The Internet is also losing its biodiversity. With what consequences?
The online universe has been expanding steadily and unstoppably for nearly 25 years. In 2020, the number of registered .com domains alone surpassed 150 million.
Yet despite this growth, the digital world is becoming more concentrated around an ever-smaller number of organizations, which are centralizing an ever-increasing number of services in their hands.
THE “.COM” ECOSYSTEM
Digital “biodiversity” was recently analyzed by a team of Australian researchers, who, with the help of artificial intelligence, surveyed 18 billion online comments posted on Reddit and Twitter since 2006 and the links published accompanying these comments.
The analysis measured the uniqueness of links posted in comments with a coefficient between 0 (maximum diversity, each comment points to a different domain) and 1 (minimum diversity, all comments point to the same domain, e.g. youtube.com).
The results of the study are clear: 20 years ago, there was much more diversity on the web, with more than 20 different links for every 100 comments posted. In 2020, the researchers measured an average of only 5 different links for every 100 comments posted.
According to the study, in 2020, 60-70% of attention on major social media was focused on less than 10 areas.
The research also measured the structure of links that connect different websites together, analyzing more than 20 million connections over the last 3 years.
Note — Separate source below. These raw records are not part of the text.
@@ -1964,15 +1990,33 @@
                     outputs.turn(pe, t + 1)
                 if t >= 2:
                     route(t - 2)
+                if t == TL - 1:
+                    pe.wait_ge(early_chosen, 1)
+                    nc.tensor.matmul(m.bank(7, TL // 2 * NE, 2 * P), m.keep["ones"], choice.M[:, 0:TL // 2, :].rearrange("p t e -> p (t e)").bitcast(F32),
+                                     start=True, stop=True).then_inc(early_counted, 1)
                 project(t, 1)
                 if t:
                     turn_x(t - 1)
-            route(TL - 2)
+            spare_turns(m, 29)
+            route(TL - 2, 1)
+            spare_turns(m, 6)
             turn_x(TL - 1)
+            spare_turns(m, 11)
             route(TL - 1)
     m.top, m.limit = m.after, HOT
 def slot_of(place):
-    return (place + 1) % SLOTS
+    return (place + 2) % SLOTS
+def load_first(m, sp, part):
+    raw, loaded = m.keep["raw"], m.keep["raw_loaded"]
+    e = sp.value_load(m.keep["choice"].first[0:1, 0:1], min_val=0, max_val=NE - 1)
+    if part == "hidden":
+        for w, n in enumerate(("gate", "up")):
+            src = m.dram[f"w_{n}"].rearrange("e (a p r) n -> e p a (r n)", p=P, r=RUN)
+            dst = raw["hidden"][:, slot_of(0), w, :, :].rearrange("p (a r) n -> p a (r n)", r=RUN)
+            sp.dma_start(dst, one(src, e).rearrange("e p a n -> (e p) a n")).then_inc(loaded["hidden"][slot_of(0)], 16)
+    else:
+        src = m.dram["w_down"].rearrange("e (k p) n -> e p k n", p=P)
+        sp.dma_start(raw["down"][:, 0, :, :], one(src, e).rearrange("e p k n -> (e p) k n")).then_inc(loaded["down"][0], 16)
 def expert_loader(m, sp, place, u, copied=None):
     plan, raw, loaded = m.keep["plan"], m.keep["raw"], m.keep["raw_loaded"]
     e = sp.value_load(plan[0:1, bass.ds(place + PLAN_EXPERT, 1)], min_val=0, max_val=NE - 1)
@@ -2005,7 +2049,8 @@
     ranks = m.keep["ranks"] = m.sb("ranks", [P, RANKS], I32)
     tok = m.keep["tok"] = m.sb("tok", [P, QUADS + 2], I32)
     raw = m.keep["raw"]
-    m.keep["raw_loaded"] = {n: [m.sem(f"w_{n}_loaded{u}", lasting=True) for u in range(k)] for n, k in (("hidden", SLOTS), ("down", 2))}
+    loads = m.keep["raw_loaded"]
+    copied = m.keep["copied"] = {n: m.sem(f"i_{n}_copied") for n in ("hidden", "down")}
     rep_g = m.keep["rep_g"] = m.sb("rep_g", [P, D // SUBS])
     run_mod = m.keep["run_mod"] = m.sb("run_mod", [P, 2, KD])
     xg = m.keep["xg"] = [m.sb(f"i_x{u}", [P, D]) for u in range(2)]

It emerged that the world’s 1,000 most visited sites are gaining popularity month after month, at the expense of smaller, lesser-known sites.
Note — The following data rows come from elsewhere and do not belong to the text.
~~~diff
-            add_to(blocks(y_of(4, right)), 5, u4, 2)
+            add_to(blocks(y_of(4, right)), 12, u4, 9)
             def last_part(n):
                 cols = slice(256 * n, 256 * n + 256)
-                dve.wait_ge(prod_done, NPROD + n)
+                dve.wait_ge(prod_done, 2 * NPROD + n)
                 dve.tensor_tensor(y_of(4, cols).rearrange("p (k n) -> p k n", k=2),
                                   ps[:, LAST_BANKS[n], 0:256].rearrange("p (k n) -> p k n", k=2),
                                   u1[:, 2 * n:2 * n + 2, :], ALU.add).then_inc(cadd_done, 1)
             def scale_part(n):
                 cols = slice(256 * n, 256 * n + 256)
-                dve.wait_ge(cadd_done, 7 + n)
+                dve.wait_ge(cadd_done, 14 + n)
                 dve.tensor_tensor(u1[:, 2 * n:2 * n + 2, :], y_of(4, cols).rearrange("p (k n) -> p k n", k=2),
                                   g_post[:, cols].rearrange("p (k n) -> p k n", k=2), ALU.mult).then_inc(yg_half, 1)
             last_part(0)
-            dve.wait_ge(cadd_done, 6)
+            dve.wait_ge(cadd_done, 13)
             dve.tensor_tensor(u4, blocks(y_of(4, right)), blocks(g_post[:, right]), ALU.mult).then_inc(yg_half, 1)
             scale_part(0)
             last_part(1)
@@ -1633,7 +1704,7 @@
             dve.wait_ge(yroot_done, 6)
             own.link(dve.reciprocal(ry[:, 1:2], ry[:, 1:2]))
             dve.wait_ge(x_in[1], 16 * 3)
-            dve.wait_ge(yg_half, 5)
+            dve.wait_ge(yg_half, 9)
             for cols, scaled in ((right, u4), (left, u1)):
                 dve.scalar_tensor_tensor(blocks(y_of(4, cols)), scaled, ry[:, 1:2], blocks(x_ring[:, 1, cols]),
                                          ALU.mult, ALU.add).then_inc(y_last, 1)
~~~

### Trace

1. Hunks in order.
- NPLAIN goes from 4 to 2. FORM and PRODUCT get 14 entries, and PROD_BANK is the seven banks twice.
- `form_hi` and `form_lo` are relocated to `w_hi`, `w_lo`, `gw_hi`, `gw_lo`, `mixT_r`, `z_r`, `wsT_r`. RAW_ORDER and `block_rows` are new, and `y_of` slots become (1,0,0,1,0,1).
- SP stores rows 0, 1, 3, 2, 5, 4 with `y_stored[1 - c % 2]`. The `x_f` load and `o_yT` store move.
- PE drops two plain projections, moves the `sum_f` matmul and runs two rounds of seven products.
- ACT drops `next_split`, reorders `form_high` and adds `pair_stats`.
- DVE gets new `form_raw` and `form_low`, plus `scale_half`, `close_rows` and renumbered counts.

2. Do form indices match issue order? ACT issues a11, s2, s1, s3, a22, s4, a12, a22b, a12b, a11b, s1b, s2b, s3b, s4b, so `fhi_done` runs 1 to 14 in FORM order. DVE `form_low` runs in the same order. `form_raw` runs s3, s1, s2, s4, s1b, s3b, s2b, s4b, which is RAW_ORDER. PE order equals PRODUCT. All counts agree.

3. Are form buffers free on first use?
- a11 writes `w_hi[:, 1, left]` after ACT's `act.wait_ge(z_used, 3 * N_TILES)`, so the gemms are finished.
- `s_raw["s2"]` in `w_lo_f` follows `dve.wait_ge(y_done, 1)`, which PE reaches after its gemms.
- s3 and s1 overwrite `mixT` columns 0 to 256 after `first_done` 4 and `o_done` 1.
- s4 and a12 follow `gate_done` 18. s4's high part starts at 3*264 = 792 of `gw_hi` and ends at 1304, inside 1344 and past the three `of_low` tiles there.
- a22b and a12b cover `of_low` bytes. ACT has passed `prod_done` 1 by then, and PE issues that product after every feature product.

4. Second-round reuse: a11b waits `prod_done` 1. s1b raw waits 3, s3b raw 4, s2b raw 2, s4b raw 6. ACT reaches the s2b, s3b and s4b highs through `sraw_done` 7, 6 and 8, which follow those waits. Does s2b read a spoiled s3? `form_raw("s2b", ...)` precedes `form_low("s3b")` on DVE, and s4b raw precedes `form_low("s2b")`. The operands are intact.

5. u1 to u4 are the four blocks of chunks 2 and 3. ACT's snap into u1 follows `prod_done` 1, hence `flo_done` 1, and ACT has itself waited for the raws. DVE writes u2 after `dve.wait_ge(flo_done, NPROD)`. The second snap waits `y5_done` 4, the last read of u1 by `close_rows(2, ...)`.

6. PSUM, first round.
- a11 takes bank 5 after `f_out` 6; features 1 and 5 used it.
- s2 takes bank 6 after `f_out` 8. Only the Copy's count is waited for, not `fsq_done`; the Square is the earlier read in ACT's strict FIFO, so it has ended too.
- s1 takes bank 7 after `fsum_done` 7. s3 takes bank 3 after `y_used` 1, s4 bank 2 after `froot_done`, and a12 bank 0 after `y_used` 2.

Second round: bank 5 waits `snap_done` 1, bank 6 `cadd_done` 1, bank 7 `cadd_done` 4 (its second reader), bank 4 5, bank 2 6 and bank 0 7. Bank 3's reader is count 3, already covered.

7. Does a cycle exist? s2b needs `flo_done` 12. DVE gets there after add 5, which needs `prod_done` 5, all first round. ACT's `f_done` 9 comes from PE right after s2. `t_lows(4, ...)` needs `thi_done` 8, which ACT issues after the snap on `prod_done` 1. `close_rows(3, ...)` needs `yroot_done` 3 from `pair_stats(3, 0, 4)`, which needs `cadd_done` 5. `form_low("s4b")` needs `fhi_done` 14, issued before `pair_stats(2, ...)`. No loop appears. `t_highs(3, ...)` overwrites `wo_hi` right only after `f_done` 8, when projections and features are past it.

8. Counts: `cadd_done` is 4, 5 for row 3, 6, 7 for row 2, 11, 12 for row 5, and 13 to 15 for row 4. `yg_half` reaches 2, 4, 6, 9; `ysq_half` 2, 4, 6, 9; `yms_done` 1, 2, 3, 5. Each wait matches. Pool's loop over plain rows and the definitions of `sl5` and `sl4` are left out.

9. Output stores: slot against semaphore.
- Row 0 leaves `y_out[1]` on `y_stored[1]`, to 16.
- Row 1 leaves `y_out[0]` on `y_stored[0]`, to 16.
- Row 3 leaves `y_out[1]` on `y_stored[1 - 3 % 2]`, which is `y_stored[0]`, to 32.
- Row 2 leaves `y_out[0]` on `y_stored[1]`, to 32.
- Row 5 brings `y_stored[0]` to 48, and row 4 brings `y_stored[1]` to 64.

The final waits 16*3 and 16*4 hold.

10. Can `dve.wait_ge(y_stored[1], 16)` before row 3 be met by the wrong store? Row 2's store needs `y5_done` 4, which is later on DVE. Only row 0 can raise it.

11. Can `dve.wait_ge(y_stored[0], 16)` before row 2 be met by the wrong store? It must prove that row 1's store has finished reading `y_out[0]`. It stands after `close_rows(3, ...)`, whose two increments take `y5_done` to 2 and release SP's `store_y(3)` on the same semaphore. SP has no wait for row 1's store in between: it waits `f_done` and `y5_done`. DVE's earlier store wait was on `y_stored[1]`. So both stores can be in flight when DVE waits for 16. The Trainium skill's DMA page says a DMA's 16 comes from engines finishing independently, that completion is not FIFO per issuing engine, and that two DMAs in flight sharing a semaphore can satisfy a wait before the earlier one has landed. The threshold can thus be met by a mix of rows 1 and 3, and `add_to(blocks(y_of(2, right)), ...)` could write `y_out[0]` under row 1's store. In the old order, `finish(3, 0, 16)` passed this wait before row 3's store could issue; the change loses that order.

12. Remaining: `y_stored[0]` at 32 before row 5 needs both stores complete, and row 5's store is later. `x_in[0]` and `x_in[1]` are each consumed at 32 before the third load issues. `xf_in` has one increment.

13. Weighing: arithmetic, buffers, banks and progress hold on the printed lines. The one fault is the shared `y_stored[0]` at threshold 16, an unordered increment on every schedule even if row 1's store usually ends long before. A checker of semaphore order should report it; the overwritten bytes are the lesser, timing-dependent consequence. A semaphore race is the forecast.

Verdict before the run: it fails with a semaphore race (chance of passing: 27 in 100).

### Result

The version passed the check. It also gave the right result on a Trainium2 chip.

But despite this, the web continues to be a fertile ground for innovation: every day new services, new applications and new products emerge, from messaging services to online shopping, from platforms for finding work to those for playing or working.
FEWER AND FEWER SURVIVORS
The study also measured how the web has radically changed its vitality over the course of its history: if in 2011 40% of the sites created 5 years earlier were still active, in 2015 this percentage was reduced to 3.
The dynamics of digital competition therefore seem clear: in 25 years the web has changed profoundly and has lost most of its diversity, to the detriment of competition and the advantages of the network economy. It is not only the digital world that is paying the price, but also the real world, since they are two increasingly interconnected universes. How? The Internet is, among other things, also the first source of contacts for those who want to find work, go shopping, look for a house… If the content is in the hands of a few large companies, there is a risk of creating strong imbalances that in the long term will have consequences for the end user, but not only.
According to the researchers, it is therefore up to governments to promote the development of digital diversity, encouraging the emergence of ever new and innovative services capable of satisfying the still unresolved demands and needs of consumers.